**Work required:** Each record must be retyped word for word.

*** Opening Data section ***

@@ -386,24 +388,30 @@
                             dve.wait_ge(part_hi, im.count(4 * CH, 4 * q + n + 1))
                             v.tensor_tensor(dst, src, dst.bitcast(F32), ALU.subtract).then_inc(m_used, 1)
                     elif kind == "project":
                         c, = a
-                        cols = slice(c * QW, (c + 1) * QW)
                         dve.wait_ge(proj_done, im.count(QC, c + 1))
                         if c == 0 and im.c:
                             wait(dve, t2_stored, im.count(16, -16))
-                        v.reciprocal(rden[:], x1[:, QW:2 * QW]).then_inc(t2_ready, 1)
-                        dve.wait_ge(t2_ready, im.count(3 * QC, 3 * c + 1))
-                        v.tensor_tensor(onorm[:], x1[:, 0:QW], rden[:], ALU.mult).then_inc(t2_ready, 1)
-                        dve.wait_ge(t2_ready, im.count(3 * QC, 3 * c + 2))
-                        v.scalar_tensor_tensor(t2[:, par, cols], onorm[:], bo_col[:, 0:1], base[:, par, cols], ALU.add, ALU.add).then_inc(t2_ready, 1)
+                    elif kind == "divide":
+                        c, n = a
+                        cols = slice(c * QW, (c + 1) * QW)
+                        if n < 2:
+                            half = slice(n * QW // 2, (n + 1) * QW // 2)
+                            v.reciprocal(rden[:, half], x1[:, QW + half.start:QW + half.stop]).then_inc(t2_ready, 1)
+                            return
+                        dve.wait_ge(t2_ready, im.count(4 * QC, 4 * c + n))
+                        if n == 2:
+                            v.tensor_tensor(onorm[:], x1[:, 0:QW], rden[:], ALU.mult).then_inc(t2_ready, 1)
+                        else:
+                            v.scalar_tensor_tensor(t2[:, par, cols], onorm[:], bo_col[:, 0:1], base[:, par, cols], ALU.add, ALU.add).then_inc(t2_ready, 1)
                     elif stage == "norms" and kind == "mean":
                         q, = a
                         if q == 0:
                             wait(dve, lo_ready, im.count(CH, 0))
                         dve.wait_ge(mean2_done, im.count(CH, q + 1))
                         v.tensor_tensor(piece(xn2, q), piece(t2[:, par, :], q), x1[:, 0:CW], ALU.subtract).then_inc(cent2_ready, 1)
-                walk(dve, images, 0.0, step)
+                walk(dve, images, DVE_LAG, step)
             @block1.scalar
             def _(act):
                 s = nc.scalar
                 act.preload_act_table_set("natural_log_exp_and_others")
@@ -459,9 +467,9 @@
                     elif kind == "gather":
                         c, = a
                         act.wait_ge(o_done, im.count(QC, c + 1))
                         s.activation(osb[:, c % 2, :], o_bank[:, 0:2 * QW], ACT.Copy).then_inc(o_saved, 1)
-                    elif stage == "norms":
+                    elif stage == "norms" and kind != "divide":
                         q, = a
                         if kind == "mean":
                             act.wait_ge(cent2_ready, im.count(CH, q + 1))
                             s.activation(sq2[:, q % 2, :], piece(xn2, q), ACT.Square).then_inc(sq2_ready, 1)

*** Closing Data section ***

**Exercise solution:**
@@ -386,24 +388,30 @@
                             dve.wait_ge(part_hi, im.count(4 * CH, 4 * q + n + 1))
                             v.tensor_tensor(dst, src, dst.bitcast(F32), ALU.subtract).then_inc(m_used, 1)
                     elif kind == "project":
                         c, = a
-                        cols = slice(c * QW, (c + 1) * QW)
                         dve.wait_ge(proj_done, im.count(QC, c + 1))
                         if c == 0 and im.c:
                             wait(dve, t2_stored, im.count(16, -16))
-                        v.reciprocal(rden[:], x1[:, QW:2 * QW]).then_inc(t2_ready, 1)
-                        dve.wait_ge(t2_ready, im.count(3 * QC, 3 * c + 1))
-                        v.tensor_tensor(onorm[:], x1[:, 0:QW], rden[:], ALU.mult).then_inc(t2_ready, 1)
-                        dve.wait_ge(t2_ready, im.count(3 * QC, 3 * c + 2))
-                        v.scalar_tensor_tensor(t2[:, par, cols], onorm[:], bo_col[:, 0:1], base[:, par, cols], ALU.add, ALU.add).then_inc(t2_ready, 1)
+                    elif kind == "divide":
+                        c, n = a
+                        cols = slice(c * QW, (c + 1) * QW)
+                        if n < 2:
+                            half = slice(n * QW // 2, (n + 1) * QW // 2)
+                            v.reciprocal(rden[:, half], x1[:, QW + half.start:QW + half.stop]).then_inc(t2_ready, 1)
+                            return
+                        dve.wait_ge(t2_ready, im.count(4 * QC, 4 * c + n))
+                        if n == 2:
+                            v.tensor_tensor(onorm[:], x1[:, 0:QW], rden[:], ALU.mult).then_inc(t2_ready, 1)
+                        else:
+                            v.scalar_tensor_tensor(t2[:, par, cols], onorm[:], bo_col[:, 0:1], base[:, par, cols], ALU.add, ALU.add).then_inc(t2_ready, 1)
                     elif stage == "norms" and kind == "mean":
                         q, = a
                         if q == 0:
                             wait(dve, lo_ready, im.count(CH, 0))
                         dve.wait_ge(mean2_done, im.count(CH, q + 1))
                         v.tensor_tensor(piece(xn2, q), piece(t2[:, par, :], q), x1[:, 0:CW], ALU.subtract).then_inc(cent2_ready, 1)
-                walk(dve, images, 0.0, step)
+                walk(dve, images, DVE_LAG, step)
             @block1.scalar
             def _(act):
                 s = nc.scalar
                 act.preload_act_table_set("natural_log_exp_and_others")
@@ -459,9 +467,9 @@
                     elif kind == "gather":
                         c, = a
                         act.wait_ge(o_done, im.count(QC, c + 1))
                         s.activation(osb[:, c % 2, :], o_bank[:, 0:2 * QW], ACT.Copy).then_inc(o_saved, 1)
-                    elif stage == "norms":
+                    elif stage == "norms" and kind != "divide":
                         q, = a
                         if kind == "mean":
                             act.wait_ge(cent2_ready, im.count(CH, q + 1))
                             s.activation(sq2[:, q % 2, :], piece(xn2, q), ACT.Square).then_inc(sq2_ready, 1)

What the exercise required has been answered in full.